Patience doesn’t pay. . . Is it commercial arrogance or plain ignorance?

16 May, 2018 - 00:05 0 Views

The Chronicle

Morris Mpala, MoB Capital Ltd
THEY have said patience is a virtue but they were wrong. The art of waiting is defined by the building blocks towards attaining what we self actualise and it doesn’t involve sleeping on duty as it were. Patience is timing than waiting. I have heard good things come to those that wait but my humble Hwange gut feeling strongly begs to differ.Business culture
This modern business culture is such that profits in a certain business are competed aggressively and unapologetically and any delay in implementing strategies, products/services dent the profit and loss account. In an era of technology, copying one’s business traits even intellectual property is at a lightning speed that you can’t stay relevant and be the only supplier (goods/services) for a longer time. And at times the changes on the market are such that what is cutting edge today can be obsolete the next day, thus, you never want to be caught napping as it were.

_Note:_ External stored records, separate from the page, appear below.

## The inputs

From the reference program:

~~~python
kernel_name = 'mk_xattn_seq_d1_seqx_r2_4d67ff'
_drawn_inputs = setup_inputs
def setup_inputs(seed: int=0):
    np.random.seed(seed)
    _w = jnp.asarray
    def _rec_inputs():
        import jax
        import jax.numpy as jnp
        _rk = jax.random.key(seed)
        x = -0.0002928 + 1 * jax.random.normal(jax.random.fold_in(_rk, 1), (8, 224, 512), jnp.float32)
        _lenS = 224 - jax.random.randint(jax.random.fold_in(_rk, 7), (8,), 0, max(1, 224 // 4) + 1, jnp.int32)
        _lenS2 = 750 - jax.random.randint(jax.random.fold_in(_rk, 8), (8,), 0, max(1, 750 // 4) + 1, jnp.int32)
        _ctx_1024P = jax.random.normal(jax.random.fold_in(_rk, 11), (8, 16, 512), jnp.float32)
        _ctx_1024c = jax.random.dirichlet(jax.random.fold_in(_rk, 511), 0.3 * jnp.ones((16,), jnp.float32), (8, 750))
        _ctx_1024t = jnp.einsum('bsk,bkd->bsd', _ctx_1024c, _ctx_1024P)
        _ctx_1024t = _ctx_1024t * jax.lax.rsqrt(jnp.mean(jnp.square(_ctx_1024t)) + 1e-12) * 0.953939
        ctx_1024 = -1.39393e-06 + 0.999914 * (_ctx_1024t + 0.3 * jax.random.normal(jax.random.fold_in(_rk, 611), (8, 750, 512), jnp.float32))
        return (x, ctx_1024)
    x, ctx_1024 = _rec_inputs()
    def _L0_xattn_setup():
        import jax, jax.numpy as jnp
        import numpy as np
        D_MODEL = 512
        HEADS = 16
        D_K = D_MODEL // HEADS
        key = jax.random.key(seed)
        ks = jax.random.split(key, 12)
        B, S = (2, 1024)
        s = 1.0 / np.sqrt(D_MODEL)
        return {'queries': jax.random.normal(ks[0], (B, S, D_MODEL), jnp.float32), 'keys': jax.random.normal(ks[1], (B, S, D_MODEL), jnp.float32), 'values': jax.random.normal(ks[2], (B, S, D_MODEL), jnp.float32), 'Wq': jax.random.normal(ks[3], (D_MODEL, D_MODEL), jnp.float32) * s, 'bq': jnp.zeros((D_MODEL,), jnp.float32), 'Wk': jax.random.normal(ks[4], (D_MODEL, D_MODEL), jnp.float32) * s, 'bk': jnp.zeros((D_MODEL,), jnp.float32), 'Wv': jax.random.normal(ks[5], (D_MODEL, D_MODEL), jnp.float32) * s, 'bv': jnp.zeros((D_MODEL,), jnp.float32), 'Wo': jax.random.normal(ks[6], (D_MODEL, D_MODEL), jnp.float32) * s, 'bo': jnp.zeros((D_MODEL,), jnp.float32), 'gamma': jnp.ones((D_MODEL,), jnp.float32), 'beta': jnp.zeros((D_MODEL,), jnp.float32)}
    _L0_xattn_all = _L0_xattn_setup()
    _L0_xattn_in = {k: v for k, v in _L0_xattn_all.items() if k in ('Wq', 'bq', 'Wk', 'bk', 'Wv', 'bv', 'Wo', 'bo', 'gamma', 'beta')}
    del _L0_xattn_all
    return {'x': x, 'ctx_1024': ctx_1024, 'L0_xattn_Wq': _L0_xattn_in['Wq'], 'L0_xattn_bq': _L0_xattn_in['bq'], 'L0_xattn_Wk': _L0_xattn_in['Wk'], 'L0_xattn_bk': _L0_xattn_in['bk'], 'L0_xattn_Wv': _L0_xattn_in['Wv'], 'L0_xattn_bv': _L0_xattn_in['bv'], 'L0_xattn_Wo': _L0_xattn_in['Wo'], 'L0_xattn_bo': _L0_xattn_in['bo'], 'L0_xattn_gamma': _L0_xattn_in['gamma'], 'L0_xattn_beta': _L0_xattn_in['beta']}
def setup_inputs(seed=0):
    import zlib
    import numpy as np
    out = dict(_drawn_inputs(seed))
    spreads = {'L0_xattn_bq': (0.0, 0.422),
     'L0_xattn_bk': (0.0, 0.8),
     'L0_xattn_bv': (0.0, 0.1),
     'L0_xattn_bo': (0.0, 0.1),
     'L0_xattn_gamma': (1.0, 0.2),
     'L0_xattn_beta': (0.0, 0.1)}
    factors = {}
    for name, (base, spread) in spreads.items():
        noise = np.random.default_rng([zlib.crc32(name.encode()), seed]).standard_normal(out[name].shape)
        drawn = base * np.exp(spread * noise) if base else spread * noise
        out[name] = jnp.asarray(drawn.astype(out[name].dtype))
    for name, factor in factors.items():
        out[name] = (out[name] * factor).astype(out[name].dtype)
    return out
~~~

Market pioneers vs laggards
Attention span of the market is fickle and it is like a flash, not existing for a long span especially in the modern era. In pioneering the first adopters are giving business profits like never. Laggards on the market are just unreliable as competition will have kicked in and don’t give assured market unlike the first adopters of products/service. If you pioneer you are assured of major profits unless you can copy and surpass pioneers’ prowess on a product/service.

Adapt or die mantra
Those that don’t adapt become yester year stories and memories and lose relevance on the business arena. Change or die. It’s a hard knock life we are presently in. Whether it’s commercial arrogance or plain ignorance it will kill you. So adapting is mother of all necessities.

Early bird vs fat worm. These are wise words to virgin markets. You come onto the market first you will get business by virtue of your monopoly. Who doesn’t love the easy profits associated with monopolies and oligopolies? Remember the African saying “Late comers eat bones”?

Samsung vs Apple
This cutthroat business has seen aggressive, unethical manoeuvres in trying to protect their market through research and development. The competition of these two is about giving the latest market friendly gadgets/services to the market. The one who blinks will be considered irrelevant. Given this technology market is very lucrative at the moment these two will go at each for a while with each investing a lot in research in order to outcompete the other on latest gadgets that capture the markets imagination.

Nokia vs others
Nokia and Blackberry became dinosaurs after having dominated the phone business for a while. They remained in the Stone Age and were rendered irrelevant. They enjoyed the profits and relaxed patiently and overnight found they didn’t have the market. In the same vein we talk about the Kodak story.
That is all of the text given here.